* **WHAT YOU WILL DO**:
Find the line with "once, PE once." in the records below. Copy it and every line after it, up to and including the line with "11. What value".

Collection entries
--------------------------------------------------

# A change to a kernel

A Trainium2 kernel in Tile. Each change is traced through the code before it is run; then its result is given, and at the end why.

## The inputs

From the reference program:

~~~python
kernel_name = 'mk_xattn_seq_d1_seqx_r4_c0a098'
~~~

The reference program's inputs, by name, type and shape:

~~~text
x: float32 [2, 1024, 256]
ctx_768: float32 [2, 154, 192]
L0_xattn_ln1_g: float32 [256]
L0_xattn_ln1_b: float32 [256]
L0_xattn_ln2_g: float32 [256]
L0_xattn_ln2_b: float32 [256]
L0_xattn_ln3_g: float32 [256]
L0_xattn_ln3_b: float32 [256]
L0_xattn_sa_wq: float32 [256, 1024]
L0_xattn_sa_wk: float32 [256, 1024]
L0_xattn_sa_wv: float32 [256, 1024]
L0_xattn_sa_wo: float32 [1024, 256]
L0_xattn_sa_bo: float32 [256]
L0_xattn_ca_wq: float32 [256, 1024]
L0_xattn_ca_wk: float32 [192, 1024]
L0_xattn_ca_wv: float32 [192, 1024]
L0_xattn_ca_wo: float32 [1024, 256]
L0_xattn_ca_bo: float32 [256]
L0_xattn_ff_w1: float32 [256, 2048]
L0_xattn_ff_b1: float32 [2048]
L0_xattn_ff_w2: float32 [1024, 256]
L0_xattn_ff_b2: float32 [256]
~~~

--------------------------------------------------

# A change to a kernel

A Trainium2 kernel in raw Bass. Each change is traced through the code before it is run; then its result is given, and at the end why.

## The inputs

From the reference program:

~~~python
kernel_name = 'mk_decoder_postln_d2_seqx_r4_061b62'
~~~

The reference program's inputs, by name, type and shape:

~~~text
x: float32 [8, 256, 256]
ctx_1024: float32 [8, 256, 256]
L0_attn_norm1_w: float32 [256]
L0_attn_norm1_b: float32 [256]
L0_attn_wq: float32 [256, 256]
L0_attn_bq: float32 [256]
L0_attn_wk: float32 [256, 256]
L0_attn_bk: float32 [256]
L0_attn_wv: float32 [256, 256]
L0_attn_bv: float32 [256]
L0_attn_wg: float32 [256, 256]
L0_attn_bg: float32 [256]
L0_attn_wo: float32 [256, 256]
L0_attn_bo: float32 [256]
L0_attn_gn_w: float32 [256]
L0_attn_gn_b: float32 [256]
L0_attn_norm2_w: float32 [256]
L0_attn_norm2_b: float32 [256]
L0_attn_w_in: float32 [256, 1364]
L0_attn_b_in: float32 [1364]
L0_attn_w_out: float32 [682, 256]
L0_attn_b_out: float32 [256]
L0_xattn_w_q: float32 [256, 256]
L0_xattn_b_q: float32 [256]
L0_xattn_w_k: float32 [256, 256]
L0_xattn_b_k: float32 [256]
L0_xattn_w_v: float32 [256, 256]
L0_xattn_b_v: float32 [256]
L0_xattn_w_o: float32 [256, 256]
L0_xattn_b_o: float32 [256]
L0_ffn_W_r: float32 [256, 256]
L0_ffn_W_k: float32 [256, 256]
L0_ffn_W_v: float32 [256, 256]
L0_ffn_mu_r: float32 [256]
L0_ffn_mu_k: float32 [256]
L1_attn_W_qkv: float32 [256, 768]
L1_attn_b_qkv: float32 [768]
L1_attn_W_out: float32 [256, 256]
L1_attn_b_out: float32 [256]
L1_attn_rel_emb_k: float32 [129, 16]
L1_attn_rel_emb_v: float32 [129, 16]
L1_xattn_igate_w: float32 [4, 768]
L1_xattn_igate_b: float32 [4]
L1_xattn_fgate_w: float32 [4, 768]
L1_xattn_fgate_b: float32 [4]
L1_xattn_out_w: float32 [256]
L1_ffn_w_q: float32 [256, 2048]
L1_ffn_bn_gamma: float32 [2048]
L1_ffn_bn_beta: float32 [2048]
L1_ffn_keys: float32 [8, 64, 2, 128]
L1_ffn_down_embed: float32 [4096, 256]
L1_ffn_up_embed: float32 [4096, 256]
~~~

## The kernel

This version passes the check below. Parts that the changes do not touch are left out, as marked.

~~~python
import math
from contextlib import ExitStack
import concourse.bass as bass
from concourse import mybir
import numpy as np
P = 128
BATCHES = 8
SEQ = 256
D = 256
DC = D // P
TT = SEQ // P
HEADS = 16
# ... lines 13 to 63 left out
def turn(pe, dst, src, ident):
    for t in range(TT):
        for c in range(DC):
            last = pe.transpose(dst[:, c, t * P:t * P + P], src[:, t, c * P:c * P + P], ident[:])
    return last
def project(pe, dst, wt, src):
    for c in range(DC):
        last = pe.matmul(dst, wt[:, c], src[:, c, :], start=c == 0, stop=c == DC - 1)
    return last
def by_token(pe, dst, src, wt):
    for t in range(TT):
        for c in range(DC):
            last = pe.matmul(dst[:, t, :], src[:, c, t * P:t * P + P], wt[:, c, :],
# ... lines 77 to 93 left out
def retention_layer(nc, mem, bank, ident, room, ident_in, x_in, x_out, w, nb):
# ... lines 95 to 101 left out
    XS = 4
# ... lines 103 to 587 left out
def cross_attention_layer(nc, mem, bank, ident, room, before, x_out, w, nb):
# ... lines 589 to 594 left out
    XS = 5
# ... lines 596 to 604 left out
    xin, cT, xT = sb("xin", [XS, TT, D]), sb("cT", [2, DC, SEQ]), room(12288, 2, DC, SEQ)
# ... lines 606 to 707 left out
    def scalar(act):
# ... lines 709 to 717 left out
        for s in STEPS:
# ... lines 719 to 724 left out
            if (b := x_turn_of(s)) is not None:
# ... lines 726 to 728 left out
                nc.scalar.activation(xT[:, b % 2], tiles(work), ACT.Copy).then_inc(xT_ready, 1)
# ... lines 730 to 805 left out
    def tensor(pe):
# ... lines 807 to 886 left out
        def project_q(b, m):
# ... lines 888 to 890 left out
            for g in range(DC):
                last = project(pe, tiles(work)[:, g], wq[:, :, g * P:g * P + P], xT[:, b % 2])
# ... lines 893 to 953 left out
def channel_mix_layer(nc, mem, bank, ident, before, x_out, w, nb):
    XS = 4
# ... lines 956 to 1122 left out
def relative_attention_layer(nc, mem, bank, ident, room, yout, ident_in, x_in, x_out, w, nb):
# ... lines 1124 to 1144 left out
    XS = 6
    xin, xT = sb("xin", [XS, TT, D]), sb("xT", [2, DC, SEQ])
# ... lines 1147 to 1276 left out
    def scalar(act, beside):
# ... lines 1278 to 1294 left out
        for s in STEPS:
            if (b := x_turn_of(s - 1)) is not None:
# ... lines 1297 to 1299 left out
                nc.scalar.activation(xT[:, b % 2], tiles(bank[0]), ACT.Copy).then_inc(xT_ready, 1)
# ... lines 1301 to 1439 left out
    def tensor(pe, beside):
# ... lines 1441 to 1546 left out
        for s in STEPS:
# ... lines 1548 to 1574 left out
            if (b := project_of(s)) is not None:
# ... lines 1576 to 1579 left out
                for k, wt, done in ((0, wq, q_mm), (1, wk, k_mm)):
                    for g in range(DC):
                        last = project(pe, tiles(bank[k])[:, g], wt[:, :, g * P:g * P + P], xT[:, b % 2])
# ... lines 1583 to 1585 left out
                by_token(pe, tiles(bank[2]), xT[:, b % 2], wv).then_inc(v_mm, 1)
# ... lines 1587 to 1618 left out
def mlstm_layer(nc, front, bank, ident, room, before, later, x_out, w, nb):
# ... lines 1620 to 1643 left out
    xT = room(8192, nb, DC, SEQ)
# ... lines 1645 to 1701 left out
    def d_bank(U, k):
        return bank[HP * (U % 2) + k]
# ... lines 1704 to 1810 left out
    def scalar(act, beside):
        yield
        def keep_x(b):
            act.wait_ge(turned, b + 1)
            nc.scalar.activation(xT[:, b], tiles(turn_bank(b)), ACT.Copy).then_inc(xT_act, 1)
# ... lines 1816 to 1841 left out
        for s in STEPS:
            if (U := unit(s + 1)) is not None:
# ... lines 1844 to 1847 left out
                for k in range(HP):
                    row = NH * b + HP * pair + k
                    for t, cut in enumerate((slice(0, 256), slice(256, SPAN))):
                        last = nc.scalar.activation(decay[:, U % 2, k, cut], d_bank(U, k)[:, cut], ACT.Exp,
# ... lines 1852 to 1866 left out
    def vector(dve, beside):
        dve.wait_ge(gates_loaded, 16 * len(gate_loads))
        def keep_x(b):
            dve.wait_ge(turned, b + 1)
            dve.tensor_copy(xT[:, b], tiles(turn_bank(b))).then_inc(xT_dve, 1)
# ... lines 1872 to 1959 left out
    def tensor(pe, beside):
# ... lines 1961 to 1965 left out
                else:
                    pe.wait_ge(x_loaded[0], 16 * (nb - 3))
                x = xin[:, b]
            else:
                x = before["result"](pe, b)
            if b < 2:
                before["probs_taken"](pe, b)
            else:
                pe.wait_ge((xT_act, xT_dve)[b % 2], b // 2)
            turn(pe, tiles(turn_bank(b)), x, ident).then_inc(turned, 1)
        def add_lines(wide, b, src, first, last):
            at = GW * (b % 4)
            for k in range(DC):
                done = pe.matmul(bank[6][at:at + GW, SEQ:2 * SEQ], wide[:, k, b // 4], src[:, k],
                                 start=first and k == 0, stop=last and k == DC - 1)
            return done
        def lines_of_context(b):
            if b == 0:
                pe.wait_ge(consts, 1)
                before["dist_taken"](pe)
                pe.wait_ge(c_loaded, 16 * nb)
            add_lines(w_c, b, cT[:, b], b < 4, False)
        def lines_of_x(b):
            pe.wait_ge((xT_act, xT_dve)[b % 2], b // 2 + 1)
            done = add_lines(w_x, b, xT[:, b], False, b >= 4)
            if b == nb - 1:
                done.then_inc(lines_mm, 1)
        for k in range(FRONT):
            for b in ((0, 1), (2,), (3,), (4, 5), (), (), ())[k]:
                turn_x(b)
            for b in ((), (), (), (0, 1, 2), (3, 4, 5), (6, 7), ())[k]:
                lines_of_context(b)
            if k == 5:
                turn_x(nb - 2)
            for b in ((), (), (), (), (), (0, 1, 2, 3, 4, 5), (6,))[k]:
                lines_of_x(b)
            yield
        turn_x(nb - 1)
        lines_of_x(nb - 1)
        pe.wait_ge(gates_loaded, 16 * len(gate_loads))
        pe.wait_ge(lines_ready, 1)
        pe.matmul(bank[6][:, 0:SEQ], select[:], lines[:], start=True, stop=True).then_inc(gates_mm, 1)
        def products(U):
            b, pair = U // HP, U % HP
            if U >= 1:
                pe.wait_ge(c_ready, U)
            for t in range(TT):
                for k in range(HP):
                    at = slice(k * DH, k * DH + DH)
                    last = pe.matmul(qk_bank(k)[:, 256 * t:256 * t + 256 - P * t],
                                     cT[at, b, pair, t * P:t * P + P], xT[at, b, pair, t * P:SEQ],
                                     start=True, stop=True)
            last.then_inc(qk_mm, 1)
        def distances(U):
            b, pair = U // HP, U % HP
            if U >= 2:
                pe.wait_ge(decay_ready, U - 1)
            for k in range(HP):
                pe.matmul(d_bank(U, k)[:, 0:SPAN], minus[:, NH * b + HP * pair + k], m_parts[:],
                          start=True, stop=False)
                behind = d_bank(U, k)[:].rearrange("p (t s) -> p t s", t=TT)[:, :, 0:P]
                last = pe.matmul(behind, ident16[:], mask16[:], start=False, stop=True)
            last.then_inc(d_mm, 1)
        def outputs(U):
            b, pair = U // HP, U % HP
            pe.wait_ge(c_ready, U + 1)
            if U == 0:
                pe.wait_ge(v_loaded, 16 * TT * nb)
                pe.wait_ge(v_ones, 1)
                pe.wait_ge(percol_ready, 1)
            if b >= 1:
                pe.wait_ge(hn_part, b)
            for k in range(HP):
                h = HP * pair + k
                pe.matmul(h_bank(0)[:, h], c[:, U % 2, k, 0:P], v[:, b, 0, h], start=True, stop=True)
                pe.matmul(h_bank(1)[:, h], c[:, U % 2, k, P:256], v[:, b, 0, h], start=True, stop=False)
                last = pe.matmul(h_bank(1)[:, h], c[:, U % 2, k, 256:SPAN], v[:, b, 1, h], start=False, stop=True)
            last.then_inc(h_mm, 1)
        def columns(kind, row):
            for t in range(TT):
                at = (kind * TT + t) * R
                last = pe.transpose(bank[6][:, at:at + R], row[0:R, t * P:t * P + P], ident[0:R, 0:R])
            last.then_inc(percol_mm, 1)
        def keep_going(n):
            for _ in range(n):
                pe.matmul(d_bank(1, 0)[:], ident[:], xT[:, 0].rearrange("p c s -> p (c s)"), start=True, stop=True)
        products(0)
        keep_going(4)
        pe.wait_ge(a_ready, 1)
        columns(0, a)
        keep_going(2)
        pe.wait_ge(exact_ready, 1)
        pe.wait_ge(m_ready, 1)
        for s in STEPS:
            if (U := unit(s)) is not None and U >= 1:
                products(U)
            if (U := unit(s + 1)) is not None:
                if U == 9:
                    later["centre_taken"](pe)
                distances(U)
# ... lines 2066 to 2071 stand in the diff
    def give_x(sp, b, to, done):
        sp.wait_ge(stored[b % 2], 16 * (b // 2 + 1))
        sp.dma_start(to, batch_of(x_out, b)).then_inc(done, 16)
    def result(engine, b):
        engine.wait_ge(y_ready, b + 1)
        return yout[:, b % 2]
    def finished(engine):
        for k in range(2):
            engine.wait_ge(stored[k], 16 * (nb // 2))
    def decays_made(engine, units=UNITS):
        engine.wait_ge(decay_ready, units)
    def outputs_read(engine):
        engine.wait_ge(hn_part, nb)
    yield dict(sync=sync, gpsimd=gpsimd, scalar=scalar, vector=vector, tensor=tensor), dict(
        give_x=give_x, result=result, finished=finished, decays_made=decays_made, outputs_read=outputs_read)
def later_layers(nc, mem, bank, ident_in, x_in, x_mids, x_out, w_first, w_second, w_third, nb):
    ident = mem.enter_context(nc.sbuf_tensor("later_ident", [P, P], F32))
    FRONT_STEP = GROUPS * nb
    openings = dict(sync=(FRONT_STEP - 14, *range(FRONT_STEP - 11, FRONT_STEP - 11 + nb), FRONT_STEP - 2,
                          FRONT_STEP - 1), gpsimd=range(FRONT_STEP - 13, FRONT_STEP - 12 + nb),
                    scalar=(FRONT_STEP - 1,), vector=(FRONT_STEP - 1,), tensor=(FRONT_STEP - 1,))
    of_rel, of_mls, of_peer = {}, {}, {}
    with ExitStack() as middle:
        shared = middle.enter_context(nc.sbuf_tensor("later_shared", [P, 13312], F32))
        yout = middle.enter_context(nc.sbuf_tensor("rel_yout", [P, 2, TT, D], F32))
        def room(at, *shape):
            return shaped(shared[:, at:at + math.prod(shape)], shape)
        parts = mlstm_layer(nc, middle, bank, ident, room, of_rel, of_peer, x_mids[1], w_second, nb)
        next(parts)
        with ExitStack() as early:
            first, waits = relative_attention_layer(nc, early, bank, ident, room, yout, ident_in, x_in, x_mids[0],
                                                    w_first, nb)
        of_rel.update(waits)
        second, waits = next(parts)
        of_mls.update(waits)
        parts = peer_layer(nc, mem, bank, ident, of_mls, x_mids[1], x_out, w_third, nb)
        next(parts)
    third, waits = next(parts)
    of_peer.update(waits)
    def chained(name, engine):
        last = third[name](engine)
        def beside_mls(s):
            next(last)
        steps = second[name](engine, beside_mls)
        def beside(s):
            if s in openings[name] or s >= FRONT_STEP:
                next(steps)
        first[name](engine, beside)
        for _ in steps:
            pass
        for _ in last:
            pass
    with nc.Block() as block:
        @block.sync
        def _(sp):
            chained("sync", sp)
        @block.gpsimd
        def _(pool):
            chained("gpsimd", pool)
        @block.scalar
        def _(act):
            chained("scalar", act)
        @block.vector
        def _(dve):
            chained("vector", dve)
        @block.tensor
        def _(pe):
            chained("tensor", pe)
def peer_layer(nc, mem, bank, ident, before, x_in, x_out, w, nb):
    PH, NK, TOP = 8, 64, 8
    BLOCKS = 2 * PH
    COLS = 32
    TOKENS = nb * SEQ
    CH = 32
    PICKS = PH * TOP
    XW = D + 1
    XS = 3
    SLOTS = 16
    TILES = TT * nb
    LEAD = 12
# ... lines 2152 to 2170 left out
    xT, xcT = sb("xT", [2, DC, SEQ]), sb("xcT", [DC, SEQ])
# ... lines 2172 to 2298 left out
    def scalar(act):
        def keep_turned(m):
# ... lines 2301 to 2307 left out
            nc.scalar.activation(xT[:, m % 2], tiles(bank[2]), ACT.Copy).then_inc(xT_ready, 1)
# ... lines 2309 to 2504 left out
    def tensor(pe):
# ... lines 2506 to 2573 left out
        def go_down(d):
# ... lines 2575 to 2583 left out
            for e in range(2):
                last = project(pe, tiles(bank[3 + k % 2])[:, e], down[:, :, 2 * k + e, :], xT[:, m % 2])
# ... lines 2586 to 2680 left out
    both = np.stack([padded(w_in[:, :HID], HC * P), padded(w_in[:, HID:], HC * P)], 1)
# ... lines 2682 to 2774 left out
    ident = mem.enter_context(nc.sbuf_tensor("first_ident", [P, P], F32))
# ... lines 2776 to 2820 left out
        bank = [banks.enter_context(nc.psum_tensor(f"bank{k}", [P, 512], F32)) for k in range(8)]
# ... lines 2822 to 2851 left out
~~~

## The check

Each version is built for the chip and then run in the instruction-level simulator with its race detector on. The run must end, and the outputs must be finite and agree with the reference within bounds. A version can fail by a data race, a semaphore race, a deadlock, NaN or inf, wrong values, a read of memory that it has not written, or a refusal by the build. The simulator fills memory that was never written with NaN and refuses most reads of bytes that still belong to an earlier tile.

--------------------------------------------------

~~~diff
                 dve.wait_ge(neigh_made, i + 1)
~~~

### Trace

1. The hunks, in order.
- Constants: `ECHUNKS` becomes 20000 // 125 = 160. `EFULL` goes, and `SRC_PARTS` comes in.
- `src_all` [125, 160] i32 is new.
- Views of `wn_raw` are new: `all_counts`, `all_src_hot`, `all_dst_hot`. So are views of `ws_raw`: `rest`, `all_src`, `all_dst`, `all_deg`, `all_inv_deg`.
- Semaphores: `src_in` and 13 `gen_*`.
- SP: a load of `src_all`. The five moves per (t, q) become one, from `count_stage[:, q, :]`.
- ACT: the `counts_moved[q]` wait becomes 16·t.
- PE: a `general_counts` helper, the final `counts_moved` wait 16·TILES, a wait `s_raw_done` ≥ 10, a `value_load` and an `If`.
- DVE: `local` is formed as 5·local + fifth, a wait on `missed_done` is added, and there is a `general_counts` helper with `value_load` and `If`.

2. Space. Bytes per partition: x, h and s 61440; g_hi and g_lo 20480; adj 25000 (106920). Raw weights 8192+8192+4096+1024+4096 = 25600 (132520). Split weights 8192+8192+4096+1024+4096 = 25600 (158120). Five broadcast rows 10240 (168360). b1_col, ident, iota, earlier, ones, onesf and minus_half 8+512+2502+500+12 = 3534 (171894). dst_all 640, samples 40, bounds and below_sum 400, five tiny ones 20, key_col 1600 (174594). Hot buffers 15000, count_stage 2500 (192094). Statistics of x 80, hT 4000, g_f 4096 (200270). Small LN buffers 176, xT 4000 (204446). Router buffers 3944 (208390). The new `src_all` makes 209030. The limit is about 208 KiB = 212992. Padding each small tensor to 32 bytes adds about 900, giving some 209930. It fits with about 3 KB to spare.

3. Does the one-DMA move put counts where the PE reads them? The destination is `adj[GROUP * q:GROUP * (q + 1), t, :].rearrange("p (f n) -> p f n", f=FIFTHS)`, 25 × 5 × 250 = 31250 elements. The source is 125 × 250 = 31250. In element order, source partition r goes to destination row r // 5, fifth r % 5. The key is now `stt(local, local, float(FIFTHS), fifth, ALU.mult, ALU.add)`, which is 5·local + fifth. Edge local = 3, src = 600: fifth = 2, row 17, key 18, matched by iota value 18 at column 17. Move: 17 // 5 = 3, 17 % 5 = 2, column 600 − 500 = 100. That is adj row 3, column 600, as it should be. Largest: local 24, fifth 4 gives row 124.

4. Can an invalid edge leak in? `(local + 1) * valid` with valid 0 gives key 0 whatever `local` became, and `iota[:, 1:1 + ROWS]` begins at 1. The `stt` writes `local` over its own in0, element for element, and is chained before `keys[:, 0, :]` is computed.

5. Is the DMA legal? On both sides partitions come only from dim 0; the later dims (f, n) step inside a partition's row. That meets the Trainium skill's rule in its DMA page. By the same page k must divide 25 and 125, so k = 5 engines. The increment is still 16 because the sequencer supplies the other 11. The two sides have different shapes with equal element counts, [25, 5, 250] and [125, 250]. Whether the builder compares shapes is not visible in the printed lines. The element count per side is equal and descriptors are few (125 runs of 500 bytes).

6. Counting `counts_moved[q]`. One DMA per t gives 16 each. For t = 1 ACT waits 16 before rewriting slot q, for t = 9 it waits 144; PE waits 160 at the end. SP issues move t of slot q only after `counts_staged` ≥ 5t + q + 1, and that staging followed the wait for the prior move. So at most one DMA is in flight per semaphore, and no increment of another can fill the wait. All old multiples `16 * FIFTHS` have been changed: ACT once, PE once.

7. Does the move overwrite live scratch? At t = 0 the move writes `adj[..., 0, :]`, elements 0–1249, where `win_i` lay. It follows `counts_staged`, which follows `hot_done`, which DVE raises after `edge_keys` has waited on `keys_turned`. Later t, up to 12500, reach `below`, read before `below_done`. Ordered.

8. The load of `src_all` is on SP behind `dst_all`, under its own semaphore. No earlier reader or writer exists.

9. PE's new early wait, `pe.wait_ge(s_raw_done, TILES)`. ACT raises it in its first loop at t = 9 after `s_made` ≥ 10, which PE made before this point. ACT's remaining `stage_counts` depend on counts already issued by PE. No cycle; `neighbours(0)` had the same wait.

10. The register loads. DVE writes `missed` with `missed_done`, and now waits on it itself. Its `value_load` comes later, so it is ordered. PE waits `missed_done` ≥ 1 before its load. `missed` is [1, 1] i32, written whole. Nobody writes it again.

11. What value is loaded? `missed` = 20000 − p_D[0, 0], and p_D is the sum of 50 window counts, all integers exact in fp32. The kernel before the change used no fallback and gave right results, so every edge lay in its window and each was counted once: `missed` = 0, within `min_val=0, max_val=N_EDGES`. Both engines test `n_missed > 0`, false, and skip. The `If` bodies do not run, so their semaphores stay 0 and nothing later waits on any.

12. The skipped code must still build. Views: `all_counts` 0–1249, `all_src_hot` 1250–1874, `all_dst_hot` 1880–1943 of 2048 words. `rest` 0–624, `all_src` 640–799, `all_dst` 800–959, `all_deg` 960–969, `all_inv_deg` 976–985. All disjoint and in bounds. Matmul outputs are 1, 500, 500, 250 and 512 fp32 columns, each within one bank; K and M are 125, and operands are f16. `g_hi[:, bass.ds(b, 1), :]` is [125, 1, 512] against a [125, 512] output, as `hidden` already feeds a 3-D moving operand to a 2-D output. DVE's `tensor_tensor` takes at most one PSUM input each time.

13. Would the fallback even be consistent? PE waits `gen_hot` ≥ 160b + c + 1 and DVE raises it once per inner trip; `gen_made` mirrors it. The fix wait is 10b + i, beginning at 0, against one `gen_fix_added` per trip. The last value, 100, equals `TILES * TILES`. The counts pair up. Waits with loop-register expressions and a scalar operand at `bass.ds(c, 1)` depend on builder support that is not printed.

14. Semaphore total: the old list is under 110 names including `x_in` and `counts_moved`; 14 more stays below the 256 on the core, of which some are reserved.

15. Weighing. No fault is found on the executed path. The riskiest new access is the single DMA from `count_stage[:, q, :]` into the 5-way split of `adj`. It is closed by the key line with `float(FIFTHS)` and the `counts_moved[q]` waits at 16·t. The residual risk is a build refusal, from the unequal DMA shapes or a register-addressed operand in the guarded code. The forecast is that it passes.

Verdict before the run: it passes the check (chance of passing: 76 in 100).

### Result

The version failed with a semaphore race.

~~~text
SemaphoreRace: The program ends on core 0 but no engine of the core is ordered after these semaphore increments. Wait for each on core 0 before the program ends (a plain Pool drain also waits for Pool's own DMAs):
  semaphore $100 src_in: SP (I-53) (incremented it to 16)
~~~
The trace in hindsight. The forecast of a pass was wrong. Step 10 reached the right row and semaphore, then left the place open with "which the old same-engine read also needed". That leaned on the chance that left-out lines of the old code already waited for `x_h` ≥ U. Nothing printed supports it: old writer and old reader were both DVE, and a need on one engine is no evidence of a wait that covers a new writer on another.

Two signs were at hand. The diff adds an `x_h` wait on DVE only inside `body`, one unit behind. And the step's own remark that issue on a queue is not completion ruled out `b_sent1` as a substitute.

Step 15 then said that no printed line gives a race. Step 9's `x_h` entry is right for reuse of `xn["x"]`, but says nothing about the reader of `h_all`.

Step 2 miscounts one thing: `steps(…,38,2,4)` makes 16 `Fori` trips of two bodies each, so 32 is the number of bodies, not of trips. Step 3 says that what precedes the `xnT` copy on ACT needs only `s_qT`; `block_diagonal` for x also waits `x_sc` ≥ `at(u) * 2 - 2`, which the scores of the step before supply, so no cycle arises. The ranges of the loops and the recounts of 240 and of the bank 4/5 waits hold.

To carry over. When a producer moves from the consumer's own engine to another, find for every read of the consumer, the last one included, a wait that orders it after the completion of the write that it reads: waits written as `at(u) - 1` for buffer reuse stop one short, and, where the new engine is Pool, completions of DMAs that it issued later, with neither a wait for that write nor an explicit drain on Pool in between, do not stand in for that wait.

--------------------------------------------------

* **YOUR SOLUTION**:
6. Counting `counts_moved[q]`. One DMA per t gives 16 each. For t = 1 ACT waits 16 before rewriting slot q, for t = 9 it waits 144; PE waits 160 at the end. SP issues move t of slot q only after `counts_staged` ≥ 5t + q + 1, and that staging followed the wait for the prior move. So at most one DMA is in flight per semaphore, and no increment of another can fill the wait. All old multiples `16 * FIFTHS` have been changed: ACT once, PE once.

7. Does the move overwrite live scratch? At t = 0 the move writes `adj[..., 0, :]`, elements 0–1249, where `win_i` lay. It follows `counts_staged`, which follows `hot_done`, which DVE raises after `edge_keys` has waited on `keys_turned`. Later t, up to 12500, reach `below`, read before `below_done`. Ordered.

8. The load of `src_all` is on SP behind `dst_all`, under its own semaphore. No earlier reader or writer exists.

9. PE's new early wait, `pe.wait_ge(s_raw_done, TILES)`. ACT raises it in its first loop at t = 9 after `s_made` ≥ 10, which PE made before this point. ACT's remaining `stage_counts` depend on counts already issued by PE. No cycle; `neighbours(0)` had the same wait.

10. The register loads. DVE writes `missed` with `missed_done`, and now waits on it itself. Its `value_load` comes later, so it is ordered. PE waits `missed_done` ≥ 1 before its load. `missed` is [1, 1] i32, written whole. Nobody writes it again.

11. What value is loaded? `missed` = 20000 − p_D[0, 0], and p_D is the sum of 50 window counts, all integers exact in fp32. The kernel before the change used no fallback and gave right results, so every edge lay in its window and each was counted once: `missed` = 0, within `min_val=0, max_val=N_EDGES`. Both engines test `n_missed > 0`, false, and skip. The `If` bodies do not run, so their semaphores stay 0 and nothing later waits on any.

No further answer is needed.